Companies can be valued in a lot of ways, so we would point out that a DCF is not perfect for every situation. If you want to learn more about discounted cash flow, the rationale behind this calculation can be read in detail in the Simply Wall St analysis model.
See our latest analysis for Smoore International Holdings
Step By Step Through The Calculation
We use what is known as a 2-stage model, which simply means we have two different periods of growth rates for the company's cash flows. Generally the first stage is higher growth, and the second stage is a lower growth phase. In the first stage we need to estimate the cash flows to the business over the next ten years. Where possible we use analyst estimates, but when these aren't available we extrapolate the previous free cash flow (FCF) from the last estimate or reported value. We assume companies with shrinking free cash flow will slow their rate of shrinkage, and that companies with growing free cash flow will see their growth rate slow, over this period. We do this to reflect that growth tends to slow more in the early years than it does in later years.
A DCF is all about the idea that a dollar in the future is less valuable than a dollar today, so we discount the value of these future cash flows to their estimated value in today's dollars:
10-year free cash flow (FCF) estimate
2023 | 2024 | 2025 | 2026 | 2027 | 2028 | 2029 | 2030 | 2031 | 2032 | |
Levered FCF (CN¥, Millions) | CN¥4.79b | CN¥5.12b | CN¥5.75b | CN¥6.78b | CN¥7.37b | CN¥7.85b | CN¥8.25b | CN¥8.58b | CN¥8.86b | CN¥9.10b |
Growth Rate Estimate Source | Analyst x4 | Analyst x3 | Analyst x1 | Analyst x1 | Est @ 8.71% | Est @ 6.56% | Est @ 5.06% | Est @ 4.01% | Est @ 3.27% | Est @ 2.75% |
Present Value (CN¥, Millions) Discounted @ 5.5% | CN¥4.5k | CN¥4.6k | CN¥4.9k | CN¥5.5k | CN¥5.6k | CN¥5.7k | CN¥5.7k | CN¥5.6k | CN¥5.5k | CN¥5.3k |
("Est" = FCF growth rate estimated by Simply Wall St)
Present Value of 10-year Cash Flow (PVCF) = CN¥53b
We now need to calculate the Terminal Value, which accounts for all the future cash flows after this ten year period. The Gordon Growth formula is used to calculate Terminal Value at a future annual growth rate equal to the 5-year average of the 10-year government bond yield of 1.6%. We discount the terminal cash flows to today's value at a cost of equity of 5.5%.
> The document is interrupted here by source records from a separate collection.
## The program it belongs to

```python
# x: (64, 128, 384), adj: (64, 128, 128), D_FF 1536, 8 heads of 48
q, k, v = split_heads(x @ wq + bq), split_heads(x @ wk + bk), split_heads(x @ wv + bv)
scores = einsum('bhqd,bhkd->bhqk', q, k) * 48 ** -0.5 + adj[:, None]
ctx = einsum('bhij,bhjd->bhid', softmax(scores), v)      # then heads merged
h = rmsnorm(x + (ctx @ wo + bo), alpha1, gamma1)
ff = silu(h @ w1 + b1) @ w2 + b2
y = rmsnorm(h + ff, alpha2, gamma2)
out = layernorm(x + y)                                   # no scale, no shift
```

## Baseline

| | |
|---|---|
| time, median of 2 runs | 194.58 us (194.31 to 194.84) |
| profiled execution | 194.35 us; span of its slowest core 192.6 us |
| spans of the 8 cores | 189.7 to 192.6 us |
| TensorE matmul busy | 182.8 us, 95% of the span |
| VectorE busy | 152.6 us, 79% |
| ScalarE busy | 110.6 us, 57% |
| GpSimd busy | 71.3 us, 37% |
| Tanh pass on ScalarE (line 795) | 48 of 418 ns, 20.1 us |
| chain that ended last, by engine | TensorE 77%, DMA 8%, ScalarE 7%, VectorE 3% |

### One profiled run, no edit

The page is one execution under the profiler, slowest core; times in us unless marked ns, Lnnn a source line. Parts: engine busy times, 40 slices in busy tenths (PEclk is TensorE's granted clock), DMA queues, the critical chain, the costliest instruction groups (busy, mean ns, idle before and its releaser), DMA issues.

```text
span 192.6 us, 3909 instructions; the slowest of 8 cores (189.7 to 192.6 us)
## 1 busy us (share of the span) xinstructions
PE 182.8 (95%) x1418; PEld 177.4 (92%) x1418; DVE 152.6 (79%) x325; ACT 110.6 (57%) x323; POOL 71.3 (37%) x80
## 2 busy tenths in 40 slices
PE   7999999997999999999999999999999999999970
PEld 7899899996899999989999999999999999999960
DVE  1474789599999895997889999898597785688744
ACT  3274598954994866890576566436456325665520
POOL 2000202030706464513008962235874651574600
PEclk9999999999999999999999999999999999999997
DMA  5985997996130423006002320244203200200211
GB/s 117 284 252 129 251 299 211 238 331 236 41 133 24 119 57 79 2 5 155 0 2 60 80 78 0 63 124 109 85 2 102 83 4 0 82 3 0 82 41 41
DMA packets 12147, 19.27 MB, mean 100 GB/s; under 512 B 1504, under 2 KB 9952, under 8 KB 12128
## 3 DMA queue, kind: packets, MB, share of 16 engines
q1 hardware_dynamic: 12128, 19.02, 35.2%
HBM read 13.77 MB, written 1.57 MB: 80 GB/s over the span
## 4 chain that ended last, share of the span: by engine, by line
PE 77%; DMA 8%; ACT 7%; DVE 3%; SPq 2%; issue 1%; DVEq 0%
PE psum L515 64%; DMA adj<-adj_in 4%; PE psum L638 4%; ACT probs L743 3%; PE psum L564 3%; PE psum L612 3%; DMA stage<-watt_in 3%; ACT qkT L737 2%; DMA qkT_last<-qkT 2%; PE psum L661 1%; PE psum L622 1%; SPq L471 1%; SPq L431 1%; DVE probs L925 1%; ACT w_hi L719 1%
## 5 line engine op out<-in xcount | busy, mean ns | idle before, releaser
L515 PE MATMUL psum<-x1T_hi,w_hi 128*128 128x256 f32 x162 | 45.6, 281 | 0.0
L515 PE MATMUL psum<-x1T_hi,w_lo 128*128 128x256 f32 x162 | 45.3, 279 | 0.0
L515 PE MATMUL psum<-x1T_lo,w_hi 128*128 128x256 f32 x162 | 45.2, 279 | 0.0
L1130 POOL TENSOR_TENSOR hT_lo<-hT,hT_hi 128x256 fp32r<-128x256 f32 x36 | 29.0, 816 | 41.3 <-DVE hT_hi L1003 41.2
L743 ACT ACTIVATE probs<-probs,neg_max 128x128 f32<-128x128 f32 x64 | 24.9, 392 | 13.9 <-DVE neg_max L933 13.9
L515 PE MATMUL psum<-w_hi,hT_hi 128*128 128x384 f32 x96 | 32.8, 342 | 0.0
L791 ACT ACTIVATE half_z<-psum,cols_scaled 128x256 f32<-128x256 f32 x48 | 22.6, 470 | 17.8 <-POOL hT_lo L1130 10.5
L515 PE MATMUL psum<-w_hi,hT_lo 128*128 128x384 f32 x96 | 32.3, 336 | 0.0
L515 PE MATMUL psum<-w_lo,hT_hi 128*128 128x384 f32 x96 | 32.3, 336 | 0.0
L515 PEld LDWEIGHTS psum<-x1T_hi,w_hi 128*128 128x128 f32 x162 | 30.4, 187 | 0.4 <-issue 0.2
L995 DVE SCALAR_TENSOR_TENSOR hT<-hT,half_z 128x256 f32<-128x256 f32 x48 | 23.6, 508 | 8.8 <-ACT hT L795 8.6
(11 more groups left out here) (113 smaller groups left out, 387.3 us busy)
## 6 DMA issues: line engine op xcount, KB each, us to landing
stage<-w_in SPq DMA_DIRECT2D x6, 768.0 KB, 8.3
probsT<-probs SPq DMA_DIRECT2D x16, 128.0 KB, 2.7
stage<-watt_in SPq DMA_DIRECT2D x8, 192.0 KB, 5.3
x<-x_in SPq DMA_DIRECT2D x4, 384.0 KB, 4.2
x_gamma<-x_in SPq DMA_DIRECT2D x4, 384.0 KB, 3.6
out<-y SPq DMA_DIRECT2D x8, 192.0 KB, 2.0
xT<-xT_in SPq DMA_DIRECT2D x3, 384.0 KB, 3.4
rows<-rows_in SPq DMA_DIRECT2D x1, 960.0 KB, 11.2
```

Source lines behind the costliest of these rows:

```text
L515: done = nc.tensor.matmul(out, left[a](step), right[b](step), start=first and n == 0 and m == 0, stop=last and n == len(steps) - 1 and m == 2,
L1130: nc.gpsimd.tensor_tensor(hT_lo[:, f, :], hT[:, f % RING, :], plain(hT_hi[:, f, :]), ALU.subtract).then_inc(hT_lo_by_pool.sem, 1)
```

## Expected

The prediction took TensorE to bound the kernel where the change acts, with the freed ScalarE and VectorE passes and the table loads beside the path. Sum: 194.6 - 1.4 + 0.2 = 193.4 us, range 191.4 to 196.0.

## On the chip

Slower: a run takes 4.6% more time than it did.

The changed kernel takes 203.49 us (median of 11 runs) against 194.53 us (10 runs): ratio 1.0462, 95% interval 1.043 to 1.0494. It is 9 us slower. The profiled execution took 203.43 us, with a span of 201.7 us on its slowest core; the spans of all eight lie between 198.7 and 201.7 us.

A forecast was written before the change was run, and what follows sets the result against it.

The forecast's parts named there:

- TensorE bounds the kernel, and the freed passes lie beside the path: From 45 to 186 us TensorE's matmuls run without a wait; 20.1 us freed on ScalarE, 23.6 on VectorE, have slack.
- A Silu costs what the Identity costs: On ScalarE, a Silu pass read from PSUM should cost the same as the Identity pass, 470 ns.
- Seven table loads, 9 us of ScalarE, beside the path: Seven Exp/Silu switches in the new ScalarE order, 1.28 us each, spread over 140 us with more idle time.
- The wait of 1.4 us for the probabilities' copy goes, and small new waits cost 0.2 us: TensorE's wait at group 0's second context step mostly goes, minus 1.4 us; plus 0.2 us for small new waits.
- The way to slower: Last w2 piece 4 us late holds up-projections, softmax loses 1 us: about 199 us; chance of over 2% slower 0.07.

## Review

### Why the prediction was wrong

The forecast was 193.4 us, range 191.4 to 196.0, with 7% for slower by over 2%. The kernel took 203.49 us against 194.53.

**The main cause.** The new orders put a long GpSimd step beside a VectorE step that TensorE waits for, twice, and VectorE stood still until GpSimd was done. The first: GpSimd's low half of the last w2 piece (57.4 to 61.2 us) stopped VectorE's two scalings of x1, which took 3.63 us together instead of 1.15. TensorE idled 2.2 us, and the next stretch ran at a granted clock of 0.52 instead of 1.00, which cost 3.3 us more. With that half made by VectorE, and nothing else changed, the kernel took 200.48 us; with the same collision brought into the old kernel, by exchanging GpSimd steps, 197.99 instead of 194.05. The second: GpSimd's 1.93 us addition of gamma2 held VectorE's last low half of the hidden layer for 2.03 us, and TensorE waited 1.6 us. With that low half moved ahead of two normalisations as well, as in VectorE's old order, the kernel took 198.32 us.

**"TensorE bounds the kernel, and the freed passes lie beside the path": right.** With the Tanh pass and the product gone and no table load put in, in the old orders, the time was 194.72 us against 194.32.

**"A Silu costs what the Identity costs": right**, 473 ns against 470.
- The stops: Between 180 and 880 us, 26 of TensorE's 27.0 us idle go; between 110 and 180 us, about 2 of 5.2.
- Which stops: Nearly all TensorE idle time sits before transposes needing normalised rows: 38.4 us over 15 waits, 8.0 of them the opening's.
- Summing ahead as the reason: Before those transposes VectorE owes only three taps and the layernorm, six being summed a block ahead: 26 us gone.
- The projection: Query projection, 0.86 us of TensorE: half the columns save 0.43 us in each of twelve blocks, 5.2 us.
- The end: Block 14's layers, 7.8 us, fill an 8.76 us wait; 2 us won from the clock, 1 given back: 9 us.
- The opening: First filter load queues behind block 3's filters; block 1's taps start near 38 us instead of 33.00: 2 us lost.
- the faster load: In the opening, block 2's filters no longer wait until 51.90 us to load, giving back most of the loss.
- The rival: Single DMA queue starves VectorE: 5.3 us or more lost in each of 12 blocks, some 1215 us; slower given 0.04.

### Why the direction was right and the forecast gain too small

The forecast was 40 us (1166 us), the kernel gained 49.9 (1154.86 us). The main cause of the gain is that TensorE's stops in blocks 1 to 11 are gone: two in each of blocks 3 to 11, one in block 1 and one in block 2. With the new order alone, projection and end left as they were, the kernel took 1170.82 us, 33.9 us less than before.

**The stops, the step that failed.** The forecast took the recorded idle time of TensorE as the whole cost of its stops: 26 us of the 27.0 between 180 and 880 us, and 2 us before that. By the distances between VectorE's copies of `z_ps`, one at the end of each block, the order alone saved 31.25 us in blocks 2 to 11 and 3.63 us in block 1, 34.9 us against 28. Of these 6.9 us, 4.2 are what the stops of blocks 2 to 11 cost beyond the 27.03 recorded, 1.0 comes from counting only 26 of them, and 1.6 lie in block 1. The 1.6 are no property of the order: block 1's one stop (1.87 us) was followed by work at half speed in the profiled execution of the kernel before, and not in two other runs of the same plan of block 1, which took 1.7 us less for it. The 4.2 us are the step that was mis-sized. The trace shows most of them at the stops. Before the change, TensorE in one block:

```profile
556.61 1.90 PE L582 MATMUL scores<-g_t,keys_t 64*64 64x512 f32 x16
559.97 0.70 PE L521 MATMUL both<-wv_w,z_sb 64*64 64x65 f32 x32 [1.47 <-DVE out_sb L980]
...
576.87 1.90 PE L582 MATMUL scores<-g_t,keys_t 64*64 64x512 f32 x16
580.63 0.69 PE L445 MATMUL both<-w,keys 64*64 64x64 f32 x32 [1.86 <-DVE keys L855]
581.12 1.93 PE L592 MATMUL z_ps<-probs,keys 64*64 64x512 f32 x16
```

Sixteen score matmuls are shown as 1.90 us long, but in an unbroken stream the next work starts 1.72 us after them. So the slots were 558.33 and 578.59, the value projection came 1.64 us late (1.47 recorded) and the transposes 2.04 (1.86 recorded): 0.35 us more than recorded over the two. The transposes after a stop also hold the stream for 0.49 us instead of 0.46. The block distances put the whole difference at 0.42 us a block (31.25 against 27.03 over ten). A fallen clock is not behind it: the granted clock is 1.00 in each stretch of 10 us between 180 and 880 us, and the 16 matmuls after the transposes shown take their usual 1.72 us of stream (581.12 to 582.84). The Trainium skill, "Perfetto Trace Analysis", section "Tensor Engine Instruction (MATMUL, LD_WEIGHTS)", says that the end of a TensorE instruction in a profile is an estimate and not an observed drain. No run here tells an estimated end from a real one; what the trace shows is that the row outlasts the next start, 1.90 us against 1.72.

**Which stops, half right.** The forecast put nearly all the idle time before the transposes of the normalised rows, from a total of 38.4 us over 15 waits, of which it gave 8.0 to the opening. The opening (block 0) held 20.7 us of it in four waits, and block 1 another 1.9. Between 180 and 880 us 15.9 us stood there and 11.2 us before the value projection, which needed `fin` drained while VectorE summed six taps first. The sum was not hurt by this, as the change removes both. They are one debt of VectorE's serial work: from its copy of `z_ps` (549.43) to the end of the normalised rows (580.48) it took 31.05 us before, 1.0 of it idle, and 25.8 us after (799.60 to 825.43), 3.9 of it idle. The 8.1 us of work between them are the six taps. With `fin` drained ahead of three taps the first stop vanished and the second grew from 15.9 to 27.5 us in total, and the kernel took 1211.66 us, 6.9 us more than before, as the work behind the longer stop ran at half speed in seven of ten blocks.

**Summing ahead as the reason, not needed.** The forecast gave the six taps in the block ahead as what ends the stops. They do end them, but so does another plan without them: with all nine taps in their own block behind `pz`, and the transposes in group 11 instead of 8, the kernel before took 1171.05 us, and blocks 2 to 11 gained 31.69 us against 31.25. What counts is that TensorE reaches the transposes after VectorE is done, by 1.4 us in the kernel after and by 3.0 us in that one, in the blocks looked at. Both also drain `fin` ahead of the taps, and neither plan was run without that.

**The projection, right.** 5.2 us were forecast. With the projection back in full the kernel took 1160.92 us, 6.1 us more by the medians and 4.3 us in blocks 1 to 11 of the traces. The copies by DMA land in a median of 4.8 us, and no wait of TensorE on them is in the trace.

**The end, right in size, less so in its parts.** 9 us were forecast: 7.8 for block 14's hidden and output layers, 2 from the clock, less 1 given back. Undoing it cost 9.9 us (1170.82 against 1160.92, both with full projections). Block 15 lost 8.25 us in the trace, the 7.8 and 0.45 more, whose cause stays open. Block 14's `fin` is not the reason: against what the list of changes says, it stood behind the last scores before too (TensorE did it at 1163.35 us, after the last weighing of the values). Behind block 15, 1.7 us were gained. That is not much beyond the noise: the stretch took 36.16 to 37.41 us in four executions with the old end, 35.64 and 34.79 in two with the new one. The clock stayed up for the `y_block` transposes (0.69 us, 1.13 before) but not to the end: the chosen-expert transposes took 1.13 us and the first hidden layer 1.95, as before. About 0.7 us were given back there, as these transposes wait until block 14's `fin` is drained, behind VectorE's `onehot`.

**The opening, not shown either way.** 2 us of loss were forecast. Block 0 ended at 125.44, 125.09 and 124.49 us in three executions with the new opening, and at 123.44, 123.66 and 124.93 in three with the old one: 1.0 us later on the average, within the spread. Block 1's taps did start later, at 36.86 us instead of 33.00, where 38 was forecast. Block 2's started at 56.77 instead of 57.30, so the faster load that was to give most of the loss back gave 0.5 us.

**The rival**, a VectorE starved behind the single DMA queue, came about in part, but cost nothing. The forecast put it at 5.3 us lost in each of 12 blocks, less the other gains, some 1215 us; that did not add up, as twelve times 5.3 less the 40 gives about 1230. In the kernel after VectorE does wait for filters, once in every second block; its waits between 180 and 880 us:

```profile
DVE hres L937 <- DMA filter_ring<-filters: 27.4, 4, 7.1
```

Terminal Value (TV)= FCF2032 × (1 + g) ÷ (r – g) = CN¥9.1b× (1 + 1.6%) ÷ (5.5%– 1.6%) = CN¥234b
Present Value of Terminal Value (PVTV)= TV / (1 + r)10= CN¥234b÷ ( 1 + 5.5%)10= CN¥137b
The total value, or equity value, is then the sum of the present value of the future cash flows, which in this case is CN¥190b. The last step is to then divide the equity value by the number of shares outstanding. Compared to the current share price of HK$19.6, the company appears quite undervalued at a 47% discount to where the stock price trades currently. The assumptions in any calculation have a big impact on the valuation, so it is better to view this as a rough estimate, not precise down to the last cent.
Important Assumptions
Now the most important inputs to a discounted cash flow are the discount rate, and of course, the actual cash flows. Part of investing is coming up with your own evaluation of a company's future performance, so try the calculation yourself and check your own assumptions. The DCF also does not consider the possible cyclicality of an industry, or a company's future capital requirements, so it does not give a full picture of a company's potential performance. Given that we are looking at Smoore International Holdings as potential shareholders, the cost of equity is used as the discount rate, rather than the cost of capital (or weighted average cost of capital, WACC) which accounts for debt. In this calculation we've used 5.5%, which is based on a levered beta of 0.800. Beta is a measure of a stock's volatility, compared to the market as a whole. We get our beta from the industry average beta of globally comparable companies, with an imposed limit between 0.8 and 2.0, which is a reasonable range for a stable business.
Next Steps:
Whilst important, the DCF calculation shouldn't be the only metric you look at when researching a company. DCF models are not the be-all and end-all of investment valuation. Instead the best use for a DCF model is to test certain assumptions and theories to see if they would lead to the company being undervalued or overvalued. If a company grows at a different rate, or if its cost of equity or risk free rate changes sharply, the output can look very different. Why is the intrinsic value higher than the current share price? For Smoore International Holdings, there are three fundamental factors you should look at:
- Risks: Case in point, we've spotted 1 warning sign for Smoore International Holdings you should be aware of.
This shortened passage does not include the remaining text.